2) Just to help explain how you practically did this - why would the MLB Chained and MLB Direct methods produce different results for AAA? It seems like those should be exactly the same.

3) Here's the broader point: You start out saying, "Major League Equivalencies (MLEs) are a set of formulas that will translate a player's minor league statistics into those that he would be expected to produce if he was in the major leagues." I agree with this - we want to know the expected production of a randomly promoted AAA hitter given his stats. This is different from what you later say, "If the MLEs are being used to judge how well a player will perform if and when he makes the majors, is it correct to base the factors partly on the records of players who failed to advance?" The promoted players are not random, biasing the results. All MLEs (that I know of) have this problem, but you exacerbate it by selecting the sample based on the best-of-the-best, the ones that eventually make the majors (or, worse, the ones that get > 2.5 PA/G). Yes, the eventual translations are better predictors for that group, but that would be true no matter how you sliced the sample - the average for a group is a better predictor for that group than some other average. But is it useful outside of that group in some way? Improvements in MLEs need to answer that question.
blcartwright
5/21
1) I picked methods 3 and 4 in my comparison because of their similarity - (almost) all of the difference was in chaining or not.

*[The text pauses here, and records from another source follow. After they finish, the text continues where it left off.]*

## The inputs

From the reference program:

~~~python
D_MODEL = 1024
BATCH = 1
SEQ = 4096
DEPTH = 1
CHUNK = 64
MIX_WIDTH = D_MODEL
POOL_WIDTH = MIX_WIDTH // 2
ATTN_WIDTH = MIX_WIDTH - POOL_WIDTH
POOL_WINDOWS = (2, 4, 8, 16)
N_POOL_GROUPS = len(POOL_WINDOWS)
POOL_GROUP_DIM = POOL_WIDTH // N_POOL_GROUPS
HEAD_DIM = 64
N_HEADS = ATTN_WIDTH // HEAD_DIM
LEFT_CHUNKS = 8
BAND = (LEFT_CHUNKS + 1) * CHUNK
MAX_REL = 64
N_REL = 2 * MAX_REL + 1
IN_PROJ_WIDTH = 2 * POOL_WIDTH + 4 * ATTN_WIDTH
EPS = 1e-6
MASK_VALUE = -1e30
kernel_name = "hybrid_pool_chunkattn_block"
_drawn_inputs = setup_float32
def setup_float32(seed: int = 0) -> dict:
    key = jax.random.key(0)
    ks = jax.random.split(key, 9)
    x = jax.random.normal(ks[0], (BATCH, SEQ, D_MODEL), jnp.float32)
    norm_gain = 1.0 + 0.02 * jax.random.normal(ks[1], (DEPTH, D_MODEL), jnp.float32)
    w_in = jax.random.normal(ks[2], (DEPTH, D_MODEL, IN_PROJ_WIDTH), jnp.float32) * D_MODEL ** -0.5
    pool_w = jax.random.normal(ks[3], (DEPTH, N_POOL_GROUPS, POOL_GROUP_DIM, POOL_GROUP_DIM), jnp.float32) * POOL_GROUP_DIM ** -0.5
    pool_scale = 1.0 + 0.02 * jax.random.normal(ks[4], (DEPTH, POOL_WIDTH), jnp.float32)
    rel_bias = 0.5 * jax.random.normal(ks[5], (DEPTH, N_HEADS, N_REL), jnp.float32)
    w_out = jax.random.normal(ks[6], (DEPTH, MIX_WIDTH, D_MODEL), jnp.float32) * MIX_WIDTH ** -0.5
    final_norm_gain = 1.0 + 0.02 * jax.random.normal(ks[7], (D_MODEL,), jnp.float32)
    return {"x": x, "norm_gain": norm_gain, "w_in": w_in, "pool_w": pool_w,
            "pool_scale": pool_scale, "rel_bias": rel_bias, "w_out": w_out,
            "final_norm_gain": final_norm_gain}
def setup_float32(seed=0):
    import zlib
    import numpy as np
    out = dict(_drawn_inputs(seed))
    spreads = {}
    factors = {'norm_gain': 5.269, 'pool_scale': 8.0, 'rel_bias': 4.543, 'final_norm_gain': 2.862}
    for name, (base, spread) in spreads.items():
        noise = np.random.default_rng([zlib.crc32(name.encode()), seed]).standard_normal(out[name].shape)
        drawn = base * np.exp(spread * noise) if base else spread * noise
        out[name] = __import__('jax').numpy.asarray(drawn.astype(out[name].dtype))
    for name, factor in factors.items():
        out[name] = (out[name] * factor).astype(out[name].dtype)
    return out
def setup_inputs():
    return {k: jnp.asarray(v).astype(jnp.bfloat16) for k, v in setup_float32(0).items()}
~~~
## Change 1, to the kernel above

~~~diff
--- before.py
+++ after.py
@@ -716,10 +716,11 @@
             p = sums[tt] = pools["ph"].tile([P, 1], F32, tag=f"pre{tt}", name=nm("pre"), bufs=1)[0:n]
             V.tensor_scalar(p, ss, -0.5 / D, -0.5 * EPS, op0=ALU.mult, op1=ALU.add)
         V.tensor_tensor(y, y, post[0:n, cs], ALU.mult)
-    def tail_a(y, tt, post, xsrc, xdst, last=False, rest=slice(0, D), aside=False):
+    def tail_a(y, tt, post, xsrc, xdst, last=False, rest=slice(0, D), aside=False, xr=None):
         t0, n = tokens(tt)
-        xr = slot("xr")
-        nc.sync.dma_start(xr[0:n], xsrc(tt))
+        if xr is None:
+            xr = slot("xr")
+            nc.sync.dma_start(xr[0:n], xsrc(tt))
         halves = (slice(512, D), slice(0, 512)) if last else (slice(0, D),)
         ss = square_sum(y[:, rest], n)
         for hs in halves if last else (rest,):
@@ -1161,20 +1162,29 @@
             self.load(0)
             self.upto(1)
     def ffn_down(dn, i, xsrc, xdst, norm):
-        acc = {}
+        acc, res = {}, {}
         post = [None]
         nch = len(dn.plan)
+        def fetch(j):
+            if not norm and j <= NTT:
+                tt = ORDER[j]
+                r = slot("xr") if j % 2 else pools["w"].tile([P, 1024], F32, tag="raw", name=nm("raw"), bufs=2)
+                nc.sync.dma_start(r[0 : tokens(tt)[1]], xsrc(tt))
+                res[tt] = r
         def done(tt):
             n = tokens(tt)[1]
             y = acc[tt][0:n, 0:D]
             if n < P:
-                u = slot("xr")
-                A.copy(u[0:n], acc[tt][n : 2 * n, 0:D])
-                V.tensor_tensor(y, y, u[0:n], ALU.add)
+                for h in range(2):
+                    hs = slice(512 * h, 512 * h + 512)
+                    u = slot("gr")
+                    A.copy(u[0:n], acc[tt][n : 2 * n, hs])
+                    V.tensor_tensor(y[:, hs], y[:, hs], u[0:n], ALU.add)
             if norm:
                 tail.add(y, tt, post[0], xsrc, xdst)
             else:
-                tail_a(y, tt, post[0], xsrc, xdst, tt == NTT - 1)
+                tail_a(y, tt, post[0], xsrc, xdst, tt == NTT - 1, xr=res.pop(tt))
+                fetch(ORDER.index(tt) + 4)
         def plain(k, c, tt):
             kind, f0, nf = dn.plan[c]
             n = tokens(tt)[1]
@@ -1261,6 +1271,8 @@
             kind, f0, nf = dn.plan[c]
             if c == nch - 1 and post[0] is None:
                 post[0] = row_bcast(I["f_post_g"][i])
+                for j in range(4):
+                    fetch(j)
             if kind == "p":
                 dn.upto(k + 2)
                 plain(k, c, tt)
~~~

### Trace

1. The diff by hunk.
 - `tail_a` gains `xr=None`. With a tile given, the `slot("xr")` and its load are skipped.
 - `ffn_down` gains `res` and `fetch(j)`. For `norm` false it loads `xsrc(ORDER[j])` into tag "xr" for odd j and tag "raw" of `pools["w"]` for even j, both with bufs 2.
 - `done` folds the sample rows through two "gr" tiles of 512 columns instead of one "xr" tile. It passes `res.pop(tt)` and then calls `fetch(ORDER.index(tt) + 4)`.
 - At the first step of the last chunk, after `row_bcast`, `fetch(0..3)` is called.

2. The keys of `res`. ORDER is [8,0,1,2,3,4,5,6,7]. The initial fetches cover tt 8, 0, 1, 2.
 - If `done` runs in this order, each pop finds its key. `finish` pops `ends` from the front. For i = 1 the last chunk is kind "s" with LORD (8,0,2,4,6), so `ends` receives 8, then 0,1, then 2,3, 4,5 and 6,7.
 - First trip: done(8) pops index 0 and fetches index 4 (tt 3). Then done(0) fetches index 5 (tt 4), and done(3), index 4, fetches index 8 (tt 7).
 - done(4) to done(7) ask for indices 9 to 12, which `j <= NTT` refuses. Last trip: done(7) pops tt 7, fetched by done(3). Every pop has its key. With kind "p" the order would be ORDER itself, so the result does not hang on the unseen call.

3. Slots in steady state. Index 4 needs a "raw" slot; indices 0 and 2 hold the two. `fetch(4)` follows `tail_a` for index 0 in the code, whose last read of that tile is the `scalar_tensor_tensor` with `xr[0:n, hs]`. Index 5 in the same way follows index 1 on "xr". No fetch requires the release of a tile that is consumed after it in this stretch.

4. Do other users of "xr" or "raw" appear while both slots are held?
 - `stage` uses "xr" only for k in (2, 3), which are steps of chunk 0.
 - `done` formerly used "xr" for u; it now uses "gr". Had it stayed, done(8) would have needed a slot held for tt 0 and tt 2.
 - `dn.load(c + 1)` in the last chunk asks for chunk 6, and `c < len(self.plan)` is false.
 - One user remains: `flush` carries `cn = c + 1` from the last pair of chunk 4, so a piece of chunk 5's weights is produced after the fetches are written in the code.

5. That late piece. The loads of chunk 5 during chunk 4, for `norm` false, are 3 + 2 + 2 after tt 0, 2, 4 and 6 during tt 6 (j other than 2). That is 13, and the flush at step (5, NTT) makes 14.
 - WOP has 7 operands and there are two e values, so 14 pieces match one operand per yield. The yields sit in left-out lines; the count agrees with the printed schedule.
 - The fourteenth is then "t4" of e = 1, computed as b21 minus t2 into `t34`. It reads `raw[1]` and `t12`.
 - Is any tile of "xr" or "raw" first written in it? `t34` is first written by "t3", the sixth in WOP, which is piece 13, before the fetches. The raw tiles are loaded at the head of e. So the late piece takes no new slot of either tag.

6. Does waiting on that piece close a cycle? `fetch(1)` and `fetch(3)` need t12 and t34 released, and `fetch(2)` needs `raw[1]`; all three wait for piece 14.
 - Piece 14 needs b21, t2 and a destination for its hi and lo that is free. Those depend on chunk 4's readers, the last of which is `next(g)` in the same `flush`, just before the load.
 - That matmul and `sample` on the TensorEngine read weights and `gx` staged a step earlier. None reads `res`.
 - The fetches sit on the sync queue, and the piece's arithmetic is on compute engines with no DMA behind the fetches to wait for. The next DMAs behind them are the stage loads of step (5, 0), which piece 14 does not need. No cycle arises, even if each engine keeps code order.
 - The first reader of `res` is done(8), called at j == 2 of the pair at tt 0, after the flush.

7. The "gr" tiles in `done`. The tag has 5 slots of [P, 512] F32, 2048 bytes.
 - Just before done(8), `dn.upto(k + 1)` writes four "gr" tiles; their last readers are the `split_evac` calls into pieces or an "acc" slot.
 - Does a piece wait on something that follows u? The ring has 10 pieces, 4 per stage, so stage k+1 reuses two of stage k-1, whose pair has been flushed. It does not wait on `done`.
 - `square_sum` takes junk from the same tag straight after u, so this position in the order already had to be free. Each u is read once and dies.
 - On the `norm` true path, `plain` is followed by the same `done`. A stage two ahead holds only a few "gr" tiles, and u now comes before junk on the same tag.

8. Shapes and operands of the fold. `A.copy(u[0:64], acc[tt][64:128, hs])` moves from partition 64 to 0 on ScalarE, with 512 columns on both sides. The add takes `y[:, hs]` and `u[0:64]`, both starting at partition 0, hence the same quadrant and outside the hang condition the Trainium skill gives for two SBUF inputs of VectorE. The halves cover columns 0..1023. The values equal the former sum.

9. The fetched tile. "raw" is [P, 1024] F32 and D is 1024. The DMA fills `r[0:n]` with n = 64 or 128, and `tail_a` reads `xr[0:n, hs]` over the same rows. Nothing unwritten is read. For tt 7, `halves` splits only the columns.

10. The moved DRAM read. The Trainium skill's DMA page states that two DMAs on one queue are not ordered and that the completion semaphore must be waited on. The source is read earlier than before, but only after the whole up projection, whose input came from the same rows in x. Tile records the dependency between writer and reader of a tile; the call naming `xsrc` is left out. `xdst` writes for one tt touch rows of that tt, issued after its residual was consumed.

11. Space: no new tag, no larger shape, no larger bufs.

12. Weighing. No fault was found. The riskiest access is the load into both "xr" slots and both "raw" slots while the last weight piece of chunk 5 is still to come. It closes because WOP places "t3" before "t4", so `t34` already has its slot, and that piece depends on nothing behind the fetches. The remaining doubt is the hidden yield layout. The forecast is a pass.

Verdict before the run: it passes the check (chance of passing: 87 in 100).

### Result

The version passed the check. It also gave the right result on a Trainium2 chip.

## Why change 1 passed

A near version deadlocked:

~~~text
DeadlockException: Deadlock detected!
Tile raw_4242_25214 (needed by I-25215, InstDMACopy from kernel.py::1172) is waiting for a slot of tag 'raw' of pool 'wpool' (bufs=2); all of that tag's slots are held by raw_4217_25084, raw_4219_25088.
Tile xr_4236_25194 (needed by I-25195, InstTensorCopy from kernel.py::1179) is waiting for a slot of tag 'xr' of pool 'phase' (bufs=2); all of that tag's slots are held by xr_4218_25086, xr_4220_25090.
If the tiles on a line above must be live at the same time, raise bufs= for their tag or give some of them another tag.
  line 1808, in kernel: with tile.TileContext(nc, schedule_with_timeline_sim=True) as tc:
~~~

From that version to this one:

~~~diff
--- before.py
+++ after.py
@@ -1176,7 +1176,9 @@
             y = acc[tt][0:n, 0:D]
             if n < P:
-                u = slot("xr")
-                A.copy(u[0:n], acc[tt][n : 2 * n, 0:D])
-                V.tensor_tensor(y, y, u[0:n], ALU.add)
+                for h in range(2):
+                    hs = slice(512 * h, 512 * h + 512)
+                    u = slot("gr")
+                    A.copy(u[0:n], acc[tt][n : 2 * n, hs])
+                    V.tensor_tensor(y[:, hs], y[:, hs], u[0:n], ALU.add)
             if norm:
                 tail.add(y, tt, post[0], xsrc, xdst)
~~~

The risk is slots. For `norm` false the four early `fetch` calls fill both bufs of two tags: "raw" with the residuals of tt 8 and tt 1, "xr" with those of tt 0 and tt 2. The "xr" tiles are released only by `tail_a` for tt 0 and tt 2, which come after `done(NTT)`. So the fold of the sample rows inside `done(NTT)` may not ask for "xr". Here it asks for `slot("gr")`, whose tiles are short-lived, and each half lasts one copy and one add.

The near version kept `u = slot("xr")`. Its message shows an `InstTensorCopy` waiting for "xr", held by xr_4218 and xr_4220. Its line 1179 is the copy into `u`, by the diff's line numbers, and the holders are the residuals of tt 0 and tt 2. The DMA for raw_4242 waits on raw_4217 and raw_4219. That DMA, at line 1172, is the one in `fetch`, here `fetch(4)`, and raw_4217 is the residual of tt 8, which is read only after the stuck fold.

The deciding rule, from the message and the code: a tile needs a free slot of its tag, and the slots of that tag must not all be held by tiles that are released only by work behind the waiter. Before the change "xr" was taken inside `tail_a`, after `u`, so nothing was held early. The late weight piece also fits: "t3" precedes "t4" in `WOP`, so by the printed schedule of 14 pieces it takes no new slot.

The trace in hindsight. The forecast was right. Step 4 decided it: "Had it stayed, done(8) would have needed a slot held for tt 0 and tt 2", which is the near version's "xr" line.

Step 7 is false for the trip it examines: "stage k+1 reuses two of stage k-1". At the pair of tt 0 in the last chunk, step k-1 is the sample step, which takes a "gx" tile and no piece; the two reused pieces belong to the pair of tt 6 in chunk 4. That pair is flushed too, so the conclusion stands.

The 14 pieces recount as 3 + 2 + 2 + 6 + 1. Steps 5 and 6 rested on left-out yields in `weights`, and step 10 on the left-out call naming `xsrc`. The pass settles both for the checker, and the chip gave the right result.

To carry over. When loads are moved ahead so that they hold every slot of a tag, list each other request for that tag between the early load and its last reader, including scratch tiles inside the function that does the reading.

I don't understand what you mean (or what your evidence is) that chaining predicts better "for those that were promoted one class at a time".

2) Slight idfferences between MLB Chained and MLB Direct for AAA to MLB are because Direct did not have a requirement that that two seasons be within a year of each other.

3) When I said "is it correct to base the factors partly on the records of players who failed to advance?" I was proposing an alternate scenario, predicting an argument that could be used to back another method. I was simply trying to find several different methods to test.

There will always be some biases. When you get rid of one, you create another. By empirically testing the results I was trying to find the method that was least effected. This was not a case of trying to prove my method was right. Last year when I was designing my projections, I spent a lot of time looking for a method I felt was accurate enough, more so than the other projections available. This article describes my process of discovery.

Good questions.
dpowell
5/21
1) I just meant that I'm sure your chaining method is a better predictor for players who were moved up level-by-level (since the method does something similar). The Direct Method is probably really great for those that were directly promoted to the majors since you're just checking the average against itself.

2) Thanks.

3) To summarize my position - I don't think your test tells us anything about biases since it's self-reinforcing. Given that, we have to evaluate the methods on their own. I'm sure there will always be some bias at least, but we should try to move towards less bias. Your selection method seems to make it much, much worse. Now, for a projection system, this isn't necessarily bad. You don't want translation ratios for random players - you want ones for promoted players because you want something that's descriptive of what does happen. If you were a GM and you wanted to start promoting people based primarily on stats, then you want the ratios for a randomly-promoted player (your first sentence). I would think this would be an interesting avenue for research - finding random (non-performance) shocks that cause players to get promoted (injuries at higher levels?).
rbross
5/21
this is brilliant, Brian. And useful. You'd get my vote if we were voting on these entries. Well done.
Oleoay
5/21
Um, in American Idol, you vote for the people who you want removed from the contest... so if you like him, that means you would not give him a vote...
Oleoay
5/21
Erps never mind, I was thinking Survivor.

So I guess we each get to vote for one article, and whichever article has the fewest votes goes away?
rbross
5/21
I hope that's the way it is. I don't like the idea of picking the worst article. As much as the fundamental result will be the same, that just seems too cruel.